Боюсь, что такое описание моего состояния покажется читателю очень странным, чтобы не сказать больше. К чему я прибег прежде всего, попав в такое исключительное положение? Отдалился ли от всякого общества? Заставил ли себя проанализировать неопровержимый, хотя и невероятный факт, стоявший передо мною? Поторопился ли в Лондон с первым же поездом, чтобы посоветоваться с компетентными людьми и немедленно произвести следствие? Нет. Я отправился искать приют в доме, куда решил не входить никогда, чтобы не унизить собственного достоинства, и сидел, прихлебывая ром с водой, в обществе старого слуги в десять часов утра. Такого ли поведения можно было ожидать от человека, поставленного в мое ужасное положение? Могу только ответить, что вид знакомого лица старого Беттереджа был для меня неоценимым утешением и что грог старого Беттереджа помог мне так, как, думаю, ничто другое не помогло бы мне в той телесной и душевной апатии, в которую я впал. Только это и могу я сказать в свое оправдание и готов искренне восхищаться, если мои читатели и читательницы неизменно сохраняют достоинство и строгую логичность поведения во всех обстоятельствах жизни.
— Вот одно-то уж верно по крайней мере, мистер Фрэнклин, — сказал Беттередж, бросая ночную рубашку на стол и указывая на нее, как на живое существо, которое может его услышать: — верно то, что она лжет.
Этот успокоительный взгляд на дело меня не успокоил.
— Я так же невиновен в покраже алмаза, как и вы, — сказал я, — но рубашка свидетельствует против меня! Краска и метка на ночной рубашке — это факты.
Беттередж взял мой стакан со стола и сунул его мне в руку.

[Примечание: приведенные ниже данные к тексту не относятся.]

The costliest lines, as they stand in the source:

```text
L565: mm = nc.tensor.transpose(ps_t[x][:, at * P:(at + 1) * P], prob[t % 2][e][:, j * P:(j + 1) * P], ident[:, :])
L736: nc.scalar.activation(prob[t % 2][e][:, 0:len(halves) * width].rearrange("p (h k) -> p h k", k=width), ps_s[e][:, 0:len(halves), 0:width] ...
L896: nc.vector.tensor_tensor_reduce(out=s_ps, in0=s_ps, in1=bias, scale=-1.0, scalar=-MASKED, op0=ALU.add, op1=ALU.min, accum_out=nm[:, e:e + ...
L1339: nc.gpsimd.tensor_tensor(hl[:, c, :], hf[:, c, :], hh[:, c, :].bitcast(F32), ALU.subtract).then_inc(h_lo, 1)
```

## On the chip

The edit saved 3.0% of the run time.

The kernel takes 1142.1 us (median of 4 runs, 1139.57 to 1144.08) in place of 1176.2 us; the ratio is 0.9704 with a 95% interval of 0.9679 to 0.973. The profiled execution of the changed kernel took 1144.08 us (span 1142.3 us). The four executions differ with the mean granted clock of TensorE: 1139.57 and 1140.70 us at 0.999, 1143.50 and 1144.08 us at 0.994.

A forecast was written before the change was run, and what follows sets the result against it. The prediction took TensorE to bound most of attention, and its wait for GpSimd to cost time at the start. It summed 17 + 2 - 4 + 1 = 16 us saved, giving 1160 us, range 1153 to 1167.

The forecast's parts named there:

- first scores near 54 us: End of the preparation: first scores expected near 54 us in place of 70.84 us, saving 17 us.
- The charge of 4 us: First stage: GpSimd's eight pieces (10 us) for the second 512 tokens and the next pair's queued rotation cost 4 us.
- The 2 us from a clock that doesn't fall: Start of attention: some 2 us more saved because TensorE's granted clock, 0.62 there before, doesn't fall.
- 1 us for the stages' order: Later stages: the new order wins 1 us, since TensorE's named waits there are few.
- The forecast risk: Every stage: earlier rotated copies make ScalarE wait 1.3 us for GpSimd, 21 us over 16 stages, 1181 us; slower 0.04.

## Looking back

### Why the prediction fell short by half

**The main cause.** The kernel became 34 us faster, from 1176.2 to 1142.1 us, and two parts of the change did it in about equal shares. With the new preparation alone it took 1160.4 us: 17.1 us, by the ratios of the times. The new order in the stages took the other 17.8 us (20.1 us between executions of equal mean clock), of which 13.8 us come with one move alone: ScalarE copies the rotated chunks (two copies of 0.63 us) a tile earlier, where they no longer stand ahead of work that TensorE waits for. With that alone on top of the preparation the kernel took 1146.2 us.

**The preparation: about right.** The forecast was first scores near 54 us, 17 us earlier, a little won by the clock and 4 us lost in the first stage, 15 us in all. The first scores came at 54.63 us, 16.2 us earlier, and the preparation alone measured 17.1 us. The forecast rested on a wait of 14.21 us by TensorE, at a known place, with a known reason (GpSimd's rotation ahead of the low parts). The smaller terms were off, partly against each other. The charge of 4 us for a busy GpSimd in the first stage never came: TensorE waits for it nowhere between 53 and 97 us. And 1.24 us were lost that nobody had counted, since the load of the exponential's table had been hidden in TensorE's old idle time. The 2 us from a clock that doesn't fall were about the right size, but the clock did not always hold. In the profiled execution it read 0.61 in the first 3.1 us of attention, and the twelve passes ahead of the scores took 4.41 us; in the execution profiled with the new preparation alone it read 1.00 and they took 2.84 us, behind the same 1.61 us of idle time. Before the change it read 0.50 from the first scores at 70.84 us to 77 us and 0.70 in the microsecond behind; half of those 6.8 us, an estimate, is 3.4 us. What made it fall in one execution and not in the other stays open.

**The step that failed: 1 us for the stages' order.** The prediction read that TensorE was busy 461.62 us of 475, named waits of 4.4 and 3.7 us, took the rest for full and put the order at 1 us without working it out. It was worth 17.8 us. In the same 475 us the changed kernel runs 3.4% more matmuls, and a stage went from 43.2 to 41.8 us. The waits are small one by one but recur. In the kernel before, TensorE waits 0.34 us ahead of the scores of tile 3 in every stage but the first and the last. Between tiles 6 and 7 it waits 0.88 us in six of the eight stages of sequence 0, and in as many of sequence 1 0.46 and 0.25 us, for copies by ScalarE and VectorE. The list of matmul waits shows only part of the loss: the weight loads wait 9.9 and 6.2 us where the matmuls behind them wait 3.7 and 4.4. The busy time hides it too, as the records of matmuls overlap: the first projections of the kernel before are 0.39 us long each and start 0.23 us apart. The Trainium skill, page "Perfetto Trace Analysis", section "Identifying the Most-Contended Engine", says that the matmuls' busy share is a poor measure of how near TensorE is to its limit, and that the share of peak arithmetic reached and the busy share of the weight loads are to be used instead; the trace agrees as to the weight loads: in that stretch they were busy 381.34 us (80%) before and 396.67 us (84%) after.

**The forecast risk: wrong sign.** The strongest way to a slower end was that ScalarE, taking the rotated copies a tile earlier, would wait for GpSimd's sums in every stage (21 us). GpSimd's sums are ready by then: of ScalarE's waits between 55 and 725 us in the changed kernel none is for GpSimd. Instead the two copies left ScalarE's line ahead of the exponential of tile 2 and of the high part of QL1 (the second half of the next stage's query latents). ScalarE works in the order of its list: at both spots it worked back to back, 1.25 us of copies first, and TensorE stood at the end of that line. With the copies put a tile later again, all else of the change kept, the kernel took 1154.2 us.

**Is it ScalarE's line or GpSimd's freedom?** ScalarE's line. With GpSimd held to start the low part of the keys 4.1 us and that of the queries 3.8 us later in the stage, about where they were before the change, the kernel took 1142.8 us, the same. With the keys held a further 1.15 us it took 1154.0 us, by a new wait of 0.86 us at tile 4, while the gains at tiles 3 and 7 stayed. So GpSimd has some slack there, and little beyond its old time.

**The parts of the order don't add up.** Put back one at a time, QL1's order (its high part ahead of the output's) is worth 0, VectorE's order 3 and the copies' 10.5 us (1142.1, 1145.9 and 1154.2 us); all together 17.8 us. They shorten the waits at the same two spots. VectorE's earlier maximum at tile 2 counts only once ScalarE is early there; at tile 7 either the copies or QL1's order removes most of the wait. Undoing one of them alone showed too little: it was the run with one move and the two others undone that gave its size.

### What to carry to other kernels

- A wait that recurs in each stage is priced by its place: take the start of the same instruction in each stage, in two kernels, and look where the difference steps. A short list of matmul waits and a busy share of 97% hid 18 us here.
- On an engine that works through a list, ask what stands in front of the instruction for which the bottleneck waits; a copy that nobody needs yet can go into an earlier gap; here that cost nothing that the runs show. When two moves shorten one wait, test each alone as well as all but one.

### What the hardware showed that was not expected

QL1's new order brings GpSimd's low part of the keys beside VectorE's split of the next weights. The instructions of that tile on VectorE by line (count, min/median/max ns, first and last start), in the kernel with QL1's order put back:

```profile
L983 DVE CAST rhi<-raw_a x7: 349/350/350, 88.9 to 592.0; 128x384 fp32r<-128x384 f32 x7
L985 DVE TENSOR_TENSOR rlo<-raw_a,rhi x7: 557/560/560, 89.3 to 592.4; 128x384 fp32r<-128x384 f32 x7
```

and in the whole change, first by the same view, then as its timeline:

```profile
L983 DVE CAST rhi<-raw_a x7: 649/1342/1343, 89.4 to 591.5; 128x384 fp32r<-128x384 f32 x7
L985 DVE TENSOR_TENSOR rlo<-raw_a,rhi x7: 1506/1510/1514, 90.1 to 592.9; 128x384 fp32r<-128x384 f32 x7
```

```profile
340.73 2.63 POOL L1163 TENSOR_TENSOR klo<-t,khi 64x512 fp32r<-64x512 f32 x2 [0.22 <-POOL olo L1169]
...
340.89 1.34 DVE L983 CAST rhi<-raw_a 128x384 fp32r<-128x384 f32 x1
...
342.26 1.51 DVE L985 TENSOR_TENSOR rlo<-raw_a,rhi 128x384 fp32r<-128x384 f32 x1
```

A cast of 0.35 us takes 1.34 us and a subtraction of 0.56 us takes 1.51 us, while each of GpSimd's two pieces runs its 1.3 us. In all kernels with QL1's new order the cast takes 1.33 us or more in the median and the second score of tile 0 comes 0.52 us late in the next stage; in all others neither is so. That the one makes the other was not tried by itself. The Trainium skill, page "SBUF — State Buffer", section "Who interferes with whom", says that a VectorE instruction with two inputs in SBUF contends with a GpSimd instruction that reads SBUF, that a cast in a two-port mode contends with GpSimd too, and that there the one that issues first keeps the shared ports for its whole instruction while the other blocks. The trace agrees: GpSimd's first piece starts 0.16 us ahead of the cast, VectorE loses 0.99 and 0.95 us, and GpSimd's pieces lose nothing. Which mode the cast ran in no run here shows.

— Факты? — повторил он. — Выпейте-ка еще грогу, мистер Фрэнклин, и вы преодолеете слабость, заставляющую вас верить фактам. Дело нечисто, сэр, — продолжал он, понизив голос: — вот как я отгадываю загадку! Дело нечисто, и мы с вами должны его расследовать. В жестяной шкатулке ничего больше не было, когда вы ее раскрыли?
Вопрос этот тотчас же напомнил мне о конверте в моем кармане. Я вынул его и распечатал. Там оказалось несколько мелко исписанных страниц. Я с нетерпением взглянул на подпись внизу письма: «Розанна Спирман».
Когда я прочитал это имя, внезапное воспоминание осенило меня, и я воскликнул, осененный неожиданной догадкой:
— Постойте! Розанна Спирман поступила к моей тетке из исправительного дома? Розанна Спирман прежде была воровкой?
— Сущая правда, мистер Фрэнклин. Что ж из этого, позвольте спросить?
— Как «что ж из этого»? Почем мы знаем — может быть, все-таки она украла алмаз? Печем мы знаем — может быть, она с умыслом запачкала краской мою ночную рубашку?
Беттередж положил свою руку на мою и остановил меня, прежде чем я успел сказать что-либо еще.
— Вы сумеете оправдаться, мистер Фрэнклин, в этом нет ни малейшего сомнения. Но, я надеюсь, не таким путем. Посмотрите сперва, что говорится в письме, сэр. Из уважения к мертвым посмотрите, что говорится в письме.
Серьезность, с какой он произнес это, показалась мне почти упреком.
— Судите сами об ее письме, — сказал я, — я прочту его вслух.
Я начал — и прочитал следующие строки:
— «Сэр, я должна сделать вам признание. Иногда признание, в котором заключается много горя, можно сделать в немногих словах. Мое признание можно сделать в трех словах: я вас люблю…»
Письмо выпало из моих рук. Я взглянул на Беттереджа.
— Ради бога, — воскликнул я, — что это значит?
Ему, по-видимому, неприятно было отвечать на этот вопрос.
— Сегодня утром вы были наедине с Хромоножкой Люси, — сказал он, — разве она вам ничего не говорила о Розанне Спирман?
— Она даже не упоминала имени Розанны Спирман.
— Пожалуйста, вернитесь к письму, мистер Фрэнклин. Говорю вам прямо: у меня недостает духа огорчать вас после того, что вы уже перенесли. Пусть она сама говорит за себя, сэр, и продолжайте пить ваш грог. Ради собственного спокойствия продолжайте пить ваш грог!